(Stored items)
============

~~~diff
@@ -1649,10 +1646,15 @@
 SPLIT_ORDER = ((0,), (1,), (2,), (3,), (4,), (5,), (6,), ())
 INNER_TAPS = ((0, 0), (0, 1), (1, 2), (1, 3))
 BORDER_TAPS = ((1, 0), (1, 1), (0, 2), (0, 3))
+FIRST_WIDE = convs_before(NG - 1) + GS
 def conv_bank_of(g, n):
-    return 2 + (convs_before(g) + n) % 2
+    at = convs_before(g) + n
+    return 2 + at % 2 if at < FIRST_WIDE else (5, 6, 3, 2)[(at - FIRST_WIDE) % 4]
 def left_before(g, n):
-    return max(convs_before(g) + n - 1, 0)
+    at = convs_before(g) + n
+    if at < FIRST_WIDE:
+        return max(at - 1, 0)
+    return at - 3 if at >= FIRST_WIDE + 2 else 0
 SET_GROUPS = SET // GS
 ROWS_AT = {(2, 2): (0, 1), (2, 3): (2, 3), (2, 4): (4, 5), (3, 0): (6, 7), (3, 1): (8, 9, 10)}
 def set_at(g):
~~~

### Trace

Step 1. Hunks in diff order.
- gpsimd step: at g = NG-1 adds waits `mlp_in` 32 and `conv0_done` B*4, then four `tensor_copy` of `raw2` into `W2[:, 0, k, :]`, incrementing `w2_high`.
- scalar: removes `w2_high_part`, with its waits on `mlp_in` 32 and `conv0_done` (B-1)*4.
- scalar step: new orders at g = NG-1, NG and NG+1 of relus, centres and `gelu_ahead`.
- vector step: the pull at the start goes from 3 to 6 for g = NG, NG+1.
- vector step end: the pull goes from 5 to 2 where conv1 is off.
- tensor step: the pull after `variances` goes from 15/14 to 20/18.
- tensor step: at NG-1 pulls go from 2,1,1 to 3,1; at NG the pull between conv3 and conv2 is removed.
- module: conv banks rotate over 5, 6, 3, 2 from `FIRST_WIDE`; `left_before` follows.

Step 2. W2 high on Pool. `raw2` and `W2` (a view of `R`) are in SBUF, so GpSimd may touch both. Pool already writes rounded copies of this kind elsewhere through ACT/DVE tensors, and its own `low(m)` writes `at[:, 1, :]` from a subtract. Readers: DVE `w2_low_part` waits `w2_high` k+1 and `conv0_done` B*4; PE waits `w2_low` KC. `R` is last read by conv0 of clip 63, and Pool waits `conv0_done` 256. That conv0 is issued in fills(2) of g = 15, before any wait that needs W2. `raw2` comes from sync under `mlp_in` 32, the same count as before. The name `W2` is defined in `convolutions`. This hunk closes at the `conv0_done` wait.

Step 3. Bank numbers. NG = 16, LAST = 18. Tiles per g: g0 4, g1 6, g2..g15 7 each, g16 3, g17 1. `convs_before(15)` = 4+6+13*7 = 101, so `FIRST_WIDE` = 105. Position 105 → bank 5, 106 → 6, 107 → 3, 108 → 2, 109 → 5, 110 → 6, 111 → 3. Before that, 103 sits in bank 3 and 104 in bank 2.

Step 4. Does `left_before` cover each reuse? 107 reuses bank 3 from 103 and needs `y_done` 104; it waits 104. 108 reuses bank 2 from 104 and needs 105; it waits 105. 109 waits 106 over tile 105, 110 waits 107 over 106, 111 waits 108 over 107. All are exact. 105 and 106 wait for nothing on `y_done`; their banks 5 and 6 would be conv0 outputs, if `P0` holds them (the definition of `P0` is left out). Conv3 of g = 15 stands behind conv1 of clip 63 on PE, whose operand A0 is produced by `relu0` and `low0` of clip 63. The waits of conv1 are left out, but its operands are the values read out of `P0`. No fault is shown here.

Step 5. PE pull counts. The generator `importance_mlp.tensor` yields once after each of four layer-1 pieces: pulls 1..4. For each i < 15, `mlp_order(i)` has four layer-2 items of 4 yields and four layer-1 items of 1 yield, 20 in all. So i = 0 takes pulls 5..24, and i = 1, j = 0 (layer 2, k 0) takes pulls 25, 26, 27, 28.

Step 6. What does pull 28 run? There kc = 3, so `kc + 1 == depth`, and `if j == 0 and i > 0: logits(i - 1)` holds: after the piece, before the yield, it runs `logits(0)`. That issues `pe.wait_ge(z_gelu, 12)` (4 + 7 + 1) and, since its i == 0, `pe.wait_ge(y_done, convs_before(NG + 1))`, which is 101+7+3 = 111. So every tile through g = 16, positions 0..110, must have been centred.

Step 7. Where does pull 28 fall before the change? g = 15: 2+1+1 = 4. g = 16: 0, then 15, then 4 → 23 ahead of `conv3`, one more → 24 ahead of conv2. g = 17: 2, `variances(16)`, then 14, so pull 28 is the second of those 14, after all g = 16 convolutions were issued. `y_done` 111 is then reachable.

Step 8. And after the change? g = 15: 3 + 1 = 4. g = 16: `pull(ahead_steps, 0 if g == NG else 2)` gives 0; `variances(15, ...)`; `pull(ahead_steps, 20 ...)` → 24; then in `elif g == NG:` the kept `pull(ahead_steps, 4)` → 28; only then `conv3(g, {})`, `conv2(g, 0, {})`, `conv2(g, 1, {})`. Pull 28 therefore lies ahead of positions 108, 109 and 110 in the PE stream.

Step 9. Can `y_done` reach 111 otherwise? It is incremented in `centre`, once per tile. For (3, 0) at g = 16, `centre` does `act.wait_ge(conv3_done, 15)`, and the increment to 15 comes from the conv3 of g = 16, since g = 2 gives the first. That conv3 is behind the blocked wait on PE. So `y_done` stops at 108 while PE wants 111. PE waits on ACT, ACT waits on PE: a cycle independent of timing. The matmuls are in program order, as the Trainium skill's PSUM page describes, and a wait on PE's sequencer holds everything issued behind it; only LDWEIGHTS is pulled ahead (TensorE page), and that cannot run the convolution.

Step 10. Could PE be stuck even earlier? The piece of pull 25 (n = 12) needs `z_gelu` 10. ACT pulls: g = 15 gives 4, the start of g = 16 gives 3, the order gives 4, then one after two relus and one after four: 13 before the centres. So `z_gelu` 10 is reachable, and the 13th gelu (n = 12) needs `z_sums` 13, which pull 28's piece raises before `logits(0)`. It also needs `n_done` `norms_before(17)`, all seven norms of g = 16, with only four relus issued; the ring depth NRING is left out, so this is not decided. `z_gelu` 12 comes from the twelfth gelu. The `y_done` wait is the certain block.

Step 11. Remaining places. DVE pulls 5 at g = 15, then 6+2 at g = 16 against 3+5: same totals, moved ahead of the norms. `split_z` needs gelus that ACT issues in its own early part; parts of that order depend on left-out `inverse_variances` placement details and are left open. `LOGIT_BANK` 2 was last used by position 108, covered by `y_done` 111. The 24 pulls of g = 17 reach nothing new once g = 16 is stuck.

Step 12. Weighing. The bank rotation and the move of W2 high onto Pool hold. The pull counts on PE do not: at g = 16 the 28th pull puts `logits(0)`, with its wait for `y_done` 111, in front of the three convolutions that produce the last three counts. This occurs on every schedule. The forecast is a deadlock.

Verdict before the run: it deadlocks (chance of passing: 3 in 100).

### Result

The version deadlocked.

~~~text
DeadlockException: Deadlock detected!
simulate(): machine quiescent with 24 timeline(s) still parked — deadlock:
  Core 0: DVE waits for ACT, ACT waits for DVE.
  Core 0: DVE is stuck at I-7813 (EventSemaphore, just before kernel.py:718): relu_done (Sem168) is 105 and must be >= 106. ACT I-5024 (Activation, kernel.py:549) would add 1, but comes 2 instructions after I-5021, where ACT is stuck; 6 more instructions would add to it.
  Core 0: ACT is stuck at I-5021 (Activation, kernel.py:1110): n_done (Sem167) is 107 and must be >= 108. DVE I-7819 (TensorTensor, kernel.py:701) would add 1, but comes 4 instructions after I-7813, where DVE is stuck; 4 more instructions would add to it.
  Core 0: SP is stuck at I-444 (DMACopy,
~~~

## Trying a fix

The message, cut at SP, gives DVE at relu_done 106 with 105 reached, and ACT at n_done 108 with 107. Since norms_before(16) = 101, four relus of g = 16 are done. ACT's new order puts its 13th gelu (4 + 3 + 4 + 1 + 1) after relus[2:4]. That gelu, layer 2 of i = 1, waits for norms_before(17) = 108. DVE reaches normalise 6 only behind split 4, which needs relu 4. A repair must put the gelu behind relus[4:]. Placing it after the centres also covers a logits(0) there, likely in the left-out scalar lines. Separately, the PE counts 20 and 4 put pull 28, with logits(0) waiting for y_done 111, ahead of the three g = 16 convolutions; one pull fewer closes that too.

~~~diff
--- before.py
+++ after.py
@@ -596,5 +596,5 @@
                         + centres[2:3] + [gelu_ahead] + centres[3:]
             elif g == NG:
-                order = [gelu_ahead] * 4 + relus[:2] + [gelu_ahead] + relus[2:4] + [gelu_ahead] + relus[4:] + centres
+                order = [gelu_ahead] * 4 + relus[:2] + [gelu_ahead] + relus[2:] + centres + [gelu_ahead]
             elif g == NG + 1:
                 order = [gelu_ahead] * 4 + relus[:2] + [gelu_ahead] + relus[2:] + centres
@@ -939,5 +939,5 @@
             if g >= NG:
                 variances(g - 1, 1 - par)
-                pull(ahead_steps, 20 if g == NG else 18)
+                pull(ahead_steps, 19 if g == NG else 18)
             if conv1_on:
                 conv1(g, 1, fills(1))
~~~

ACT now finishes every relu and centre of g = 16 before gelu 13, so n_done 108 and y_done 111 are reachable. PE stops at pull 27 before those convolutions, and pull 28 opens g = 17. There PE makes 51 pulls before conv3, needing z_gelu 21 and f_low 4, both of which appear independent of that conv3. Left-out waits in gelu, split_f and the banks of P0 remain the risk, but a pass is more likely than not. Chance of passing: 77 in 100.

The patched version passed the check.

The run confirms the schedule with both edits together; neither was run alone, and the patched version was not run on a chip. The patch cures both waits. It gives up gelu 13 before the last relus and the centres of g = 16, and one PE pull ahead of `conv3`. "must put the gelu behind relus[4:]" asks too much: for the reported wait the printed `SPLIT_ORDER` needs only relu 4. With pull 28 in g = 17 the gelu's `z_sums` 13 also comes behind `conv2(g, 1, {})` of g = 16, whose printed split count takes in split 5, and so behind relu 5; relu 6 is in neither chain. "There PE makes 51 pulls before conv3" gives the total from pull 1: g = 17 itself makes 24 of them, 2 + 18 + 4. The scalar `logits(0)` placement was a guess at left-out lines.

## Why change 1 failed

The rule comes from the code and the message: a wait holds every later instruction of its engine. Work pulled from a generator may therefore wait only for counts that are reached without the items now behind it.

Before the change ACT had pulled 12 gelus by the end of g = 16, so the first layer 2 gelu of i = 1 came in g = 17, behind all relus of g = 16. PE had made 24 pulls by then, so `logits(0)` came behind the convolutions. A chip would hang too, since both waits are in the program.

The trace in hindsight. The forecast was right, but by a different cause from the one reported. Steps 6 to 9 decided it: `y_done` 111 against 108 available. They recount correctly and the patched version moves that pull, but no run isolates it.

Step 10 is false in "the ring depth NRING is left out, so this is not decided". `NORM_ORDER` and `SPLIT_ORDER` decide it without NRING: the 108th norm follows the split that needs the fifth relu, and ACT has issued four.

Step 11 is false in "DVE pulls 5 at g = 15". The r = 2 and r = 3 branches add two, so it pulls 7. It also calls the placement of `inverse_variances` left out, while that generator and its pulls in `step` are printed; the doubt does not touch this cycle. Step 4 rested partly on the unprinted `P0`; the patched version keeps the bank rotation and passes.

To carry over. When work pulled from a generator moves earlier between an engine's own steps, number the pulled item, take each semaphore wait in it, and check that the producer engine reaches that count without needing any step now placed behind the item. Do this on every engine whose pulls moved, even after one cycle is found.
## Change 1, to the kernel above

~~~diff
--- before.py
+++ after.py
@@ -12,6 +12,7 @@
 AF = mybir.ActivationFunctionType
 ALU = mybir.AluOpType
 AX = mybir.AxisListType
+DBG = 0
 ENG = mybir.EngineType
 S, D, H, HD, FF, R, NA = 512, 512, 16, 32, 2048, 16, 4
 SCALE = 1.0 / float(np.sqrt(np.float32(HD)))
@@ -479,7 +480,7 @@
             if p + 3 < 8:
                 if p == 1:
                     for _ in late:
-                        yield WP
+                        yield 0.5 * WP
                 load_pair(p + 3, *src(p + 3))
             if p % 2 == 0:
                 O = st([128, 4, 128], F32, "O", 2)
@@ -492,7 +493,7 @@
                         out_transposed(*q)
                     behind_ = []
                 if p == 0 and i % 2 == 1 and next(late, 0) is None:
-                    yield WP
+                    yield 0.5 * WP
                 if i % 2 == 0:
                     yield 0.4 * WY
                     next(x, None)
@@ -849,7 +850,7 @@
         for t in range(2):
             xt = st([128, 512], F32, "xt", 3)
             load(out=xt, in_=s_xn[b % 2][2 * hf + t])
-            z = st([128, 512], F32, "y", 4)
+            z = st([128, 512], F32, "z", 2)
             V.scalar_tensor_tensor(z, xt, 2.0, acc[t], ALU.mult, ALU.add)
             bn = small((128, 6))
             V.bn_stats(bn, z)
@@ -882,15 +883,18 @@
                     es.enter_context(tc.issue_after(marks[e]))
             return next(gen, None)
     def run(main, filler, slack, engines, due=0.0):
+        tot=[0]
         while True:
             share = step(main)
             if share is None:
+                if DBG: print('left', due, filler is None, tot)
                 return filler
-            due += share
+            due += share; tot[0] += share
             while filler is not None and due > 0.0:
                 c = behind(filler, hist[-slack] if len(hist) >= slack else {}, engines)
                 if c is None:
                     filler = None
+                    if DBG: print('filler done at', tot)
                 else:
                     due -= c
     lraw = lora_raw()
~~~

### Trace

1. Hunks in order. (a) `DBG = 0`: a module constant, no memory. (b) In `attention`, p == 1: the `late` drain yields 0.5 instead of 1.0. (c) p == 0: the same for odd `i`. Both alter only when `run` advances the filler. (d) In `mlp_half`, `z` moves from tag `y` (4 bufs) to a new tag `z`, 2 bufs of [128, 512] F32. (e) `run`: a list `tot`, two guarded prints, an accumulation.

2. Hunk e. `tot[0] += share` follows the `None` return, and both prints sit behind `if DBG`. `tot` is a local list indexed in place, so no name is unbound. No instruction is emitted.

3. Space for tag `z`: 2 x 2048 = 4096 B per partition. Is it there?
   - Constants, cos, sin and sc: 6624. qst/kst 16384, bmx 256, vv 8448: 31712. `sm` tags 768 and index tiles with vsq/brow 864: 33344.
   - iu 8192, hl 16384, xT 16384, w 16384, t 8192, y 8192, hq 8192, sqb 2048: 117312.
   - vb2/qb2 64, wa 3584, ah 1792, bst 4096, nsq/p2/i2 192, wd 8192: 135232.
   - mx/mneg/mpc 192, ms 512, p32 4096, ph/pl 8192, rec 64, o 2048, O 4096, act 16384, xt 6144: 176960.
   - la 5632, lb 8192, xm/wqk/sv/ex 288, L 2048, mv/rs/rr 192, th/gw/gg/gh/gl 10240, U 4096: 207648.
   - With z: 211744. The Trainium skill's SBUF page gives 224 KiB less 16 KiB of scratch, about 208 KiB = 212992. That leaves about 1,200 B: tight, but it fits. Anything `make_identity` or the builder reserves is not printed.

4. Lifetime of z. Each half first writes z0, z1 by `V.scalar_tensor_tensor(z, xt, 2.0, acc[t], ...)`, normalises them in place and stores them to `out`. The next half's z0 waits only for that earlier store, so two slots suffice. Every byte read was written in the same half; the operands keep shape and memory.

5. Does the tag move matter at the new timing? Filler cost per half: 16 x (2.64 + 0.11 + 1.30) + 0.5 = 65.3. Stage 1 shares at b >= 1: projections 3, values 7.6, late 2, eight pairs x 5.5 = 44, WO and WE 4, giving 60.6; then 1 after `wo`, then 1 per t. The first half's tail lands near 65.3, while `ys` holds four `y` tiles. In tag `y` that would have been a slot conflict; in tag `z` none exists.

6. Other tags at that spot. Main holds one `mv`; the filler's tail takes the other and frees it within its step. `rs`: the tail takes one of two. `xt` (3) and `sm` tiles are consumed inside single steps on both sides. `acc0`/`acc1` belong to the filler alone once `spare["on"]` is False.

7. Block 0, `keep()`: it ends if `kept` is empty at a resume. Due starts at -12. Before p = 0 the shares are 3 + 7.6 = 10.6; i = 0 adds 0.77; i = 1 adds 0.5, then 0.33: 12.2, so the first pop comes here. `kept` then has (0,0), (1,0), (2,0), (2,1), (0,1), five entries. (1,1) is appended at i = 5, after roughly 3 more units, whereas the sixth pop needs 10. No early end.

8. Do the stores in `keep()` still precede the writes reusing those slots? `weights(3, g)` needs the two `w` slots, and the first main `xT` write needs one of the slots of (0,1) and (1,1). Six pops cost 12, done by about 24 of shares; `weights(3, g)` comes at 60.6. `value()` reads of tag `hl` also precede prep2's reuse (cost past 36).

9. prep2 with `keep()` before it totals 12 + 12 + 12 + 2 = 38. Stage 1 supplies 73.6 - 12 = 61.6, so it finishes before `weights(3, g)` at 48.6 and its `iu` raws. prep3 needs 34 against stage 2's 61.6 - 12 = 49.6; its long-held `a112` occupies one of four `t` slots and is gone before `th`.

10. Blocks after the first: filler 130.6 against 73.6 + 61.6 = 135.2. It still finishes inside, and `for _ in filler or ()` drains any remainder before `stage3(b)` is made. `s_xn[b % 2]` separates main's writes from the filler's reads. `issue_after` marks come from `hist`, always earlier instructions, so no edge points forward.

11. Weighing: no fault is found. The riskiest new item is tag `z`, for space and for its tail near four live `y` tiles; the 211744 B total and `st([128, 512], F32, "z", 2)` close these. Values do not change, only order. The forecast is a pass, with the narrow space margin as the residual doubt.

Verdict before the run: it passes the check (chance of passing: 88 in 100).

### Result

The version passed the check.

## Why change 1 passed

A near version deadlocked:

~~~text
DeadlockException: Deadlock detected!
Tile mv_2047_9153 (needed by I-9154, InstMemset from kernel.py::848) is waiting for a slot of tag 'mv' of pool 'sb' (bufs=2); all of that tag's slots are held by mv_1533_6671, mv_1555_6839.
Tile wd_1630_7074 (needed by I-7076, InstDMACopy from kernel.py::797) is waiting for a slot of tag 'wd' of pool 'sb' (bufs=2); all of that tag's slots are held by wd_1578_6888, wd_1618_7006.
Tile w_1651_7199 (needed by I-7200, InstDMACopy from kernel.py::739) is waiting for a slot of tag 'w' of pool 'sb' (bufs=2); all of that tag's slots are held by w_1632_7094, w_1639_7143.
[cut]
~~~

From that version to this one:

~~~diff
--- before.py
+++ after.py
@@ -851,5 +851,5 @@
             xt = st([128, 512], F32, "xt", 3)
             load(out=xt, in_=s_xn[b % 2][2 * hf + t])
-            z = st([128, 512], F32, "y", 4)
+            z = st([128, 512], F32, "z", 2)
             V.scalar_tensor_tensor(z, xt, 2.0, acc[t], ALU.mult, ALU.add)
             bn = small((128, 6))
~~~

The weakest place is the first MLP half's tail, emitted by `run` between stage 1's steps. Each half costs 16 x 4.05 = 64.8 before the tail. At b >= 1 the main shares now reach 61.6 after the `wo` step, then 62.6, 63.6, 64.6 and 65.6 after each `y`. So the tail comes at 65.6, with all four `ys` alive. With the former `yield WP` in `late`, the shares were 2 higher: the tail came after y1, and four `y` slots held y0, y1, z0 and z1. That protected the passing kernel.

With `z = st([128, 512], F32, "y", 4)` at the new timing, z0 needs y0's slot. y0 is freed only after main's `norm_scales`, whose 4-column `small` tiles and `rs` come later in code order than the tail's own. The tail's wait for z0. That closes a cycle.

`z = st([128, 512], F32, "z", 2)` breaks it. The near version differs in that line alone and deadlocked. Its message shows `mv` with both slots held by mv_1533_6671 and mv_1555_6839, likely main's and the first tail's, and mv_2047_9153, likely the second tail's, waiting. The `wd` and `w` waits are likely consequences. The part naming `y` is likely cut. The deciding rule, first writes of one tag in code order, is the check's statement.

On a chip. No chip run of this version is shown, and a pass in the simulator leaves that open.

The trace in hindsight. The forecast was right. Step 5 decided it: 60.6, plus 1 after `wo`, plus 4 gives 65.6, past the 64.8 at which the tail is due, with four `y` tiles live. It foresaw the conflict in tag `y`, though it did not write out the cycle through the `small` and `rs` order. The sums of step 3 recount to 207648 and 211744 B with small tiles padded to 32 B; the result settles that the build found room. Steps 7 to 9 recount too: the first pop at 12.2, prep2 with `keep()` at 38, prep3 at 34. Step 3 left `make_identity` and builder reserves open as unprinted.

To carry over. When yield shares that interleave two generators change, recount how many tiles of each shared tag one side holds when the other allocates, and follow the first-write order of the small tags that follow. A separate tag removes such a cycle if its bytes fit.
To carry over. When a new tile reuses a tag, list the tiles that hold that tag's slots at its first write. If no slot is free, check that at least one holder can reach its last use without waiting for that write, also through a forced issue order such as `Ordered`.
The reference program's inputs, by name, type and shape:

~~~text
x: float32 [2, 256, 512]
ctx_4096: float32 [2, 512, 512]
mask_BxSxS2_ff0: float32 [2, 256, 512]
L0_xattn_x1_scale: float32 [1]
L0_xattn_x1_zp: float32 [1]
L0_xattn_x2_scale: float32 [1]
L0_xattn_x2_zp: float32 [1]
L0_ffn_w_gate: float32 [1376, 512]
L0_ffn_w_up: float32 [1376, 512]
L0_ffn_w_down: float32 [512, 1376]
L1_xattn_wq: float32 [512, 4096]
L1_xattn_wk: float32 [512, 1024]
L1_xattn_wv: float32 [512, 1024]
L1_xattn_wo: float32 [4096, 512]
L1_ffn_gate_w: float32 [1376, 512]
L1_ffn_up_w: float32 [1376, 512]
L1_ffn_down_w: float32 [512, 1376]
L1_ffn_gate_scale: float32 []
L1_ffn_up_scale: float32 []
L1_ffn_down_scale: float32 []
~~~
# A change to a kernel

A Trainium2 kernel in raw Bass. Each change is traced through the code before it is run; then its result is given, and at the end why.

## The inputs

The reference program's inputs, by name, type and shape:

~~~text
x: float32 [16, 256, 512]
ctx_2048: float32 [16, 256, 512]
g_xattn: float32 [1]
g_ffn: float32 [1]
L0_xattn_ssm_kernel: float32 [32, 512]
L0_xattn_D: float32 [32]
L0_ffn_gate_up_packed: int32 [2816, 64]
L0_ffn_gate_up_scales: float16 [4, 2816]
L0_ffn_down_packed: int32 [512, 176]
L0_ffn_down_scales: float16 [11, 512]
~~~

============

**Work order:**
In the records above, some lines may contain the word "vector"; copy every one of them.

**Exercise output:**
- vector step: the pull at the start goes from 3 to 6 for g = NG, NG+1.
- vector step end: the pull goes from 5 to 2 where conv1 is off.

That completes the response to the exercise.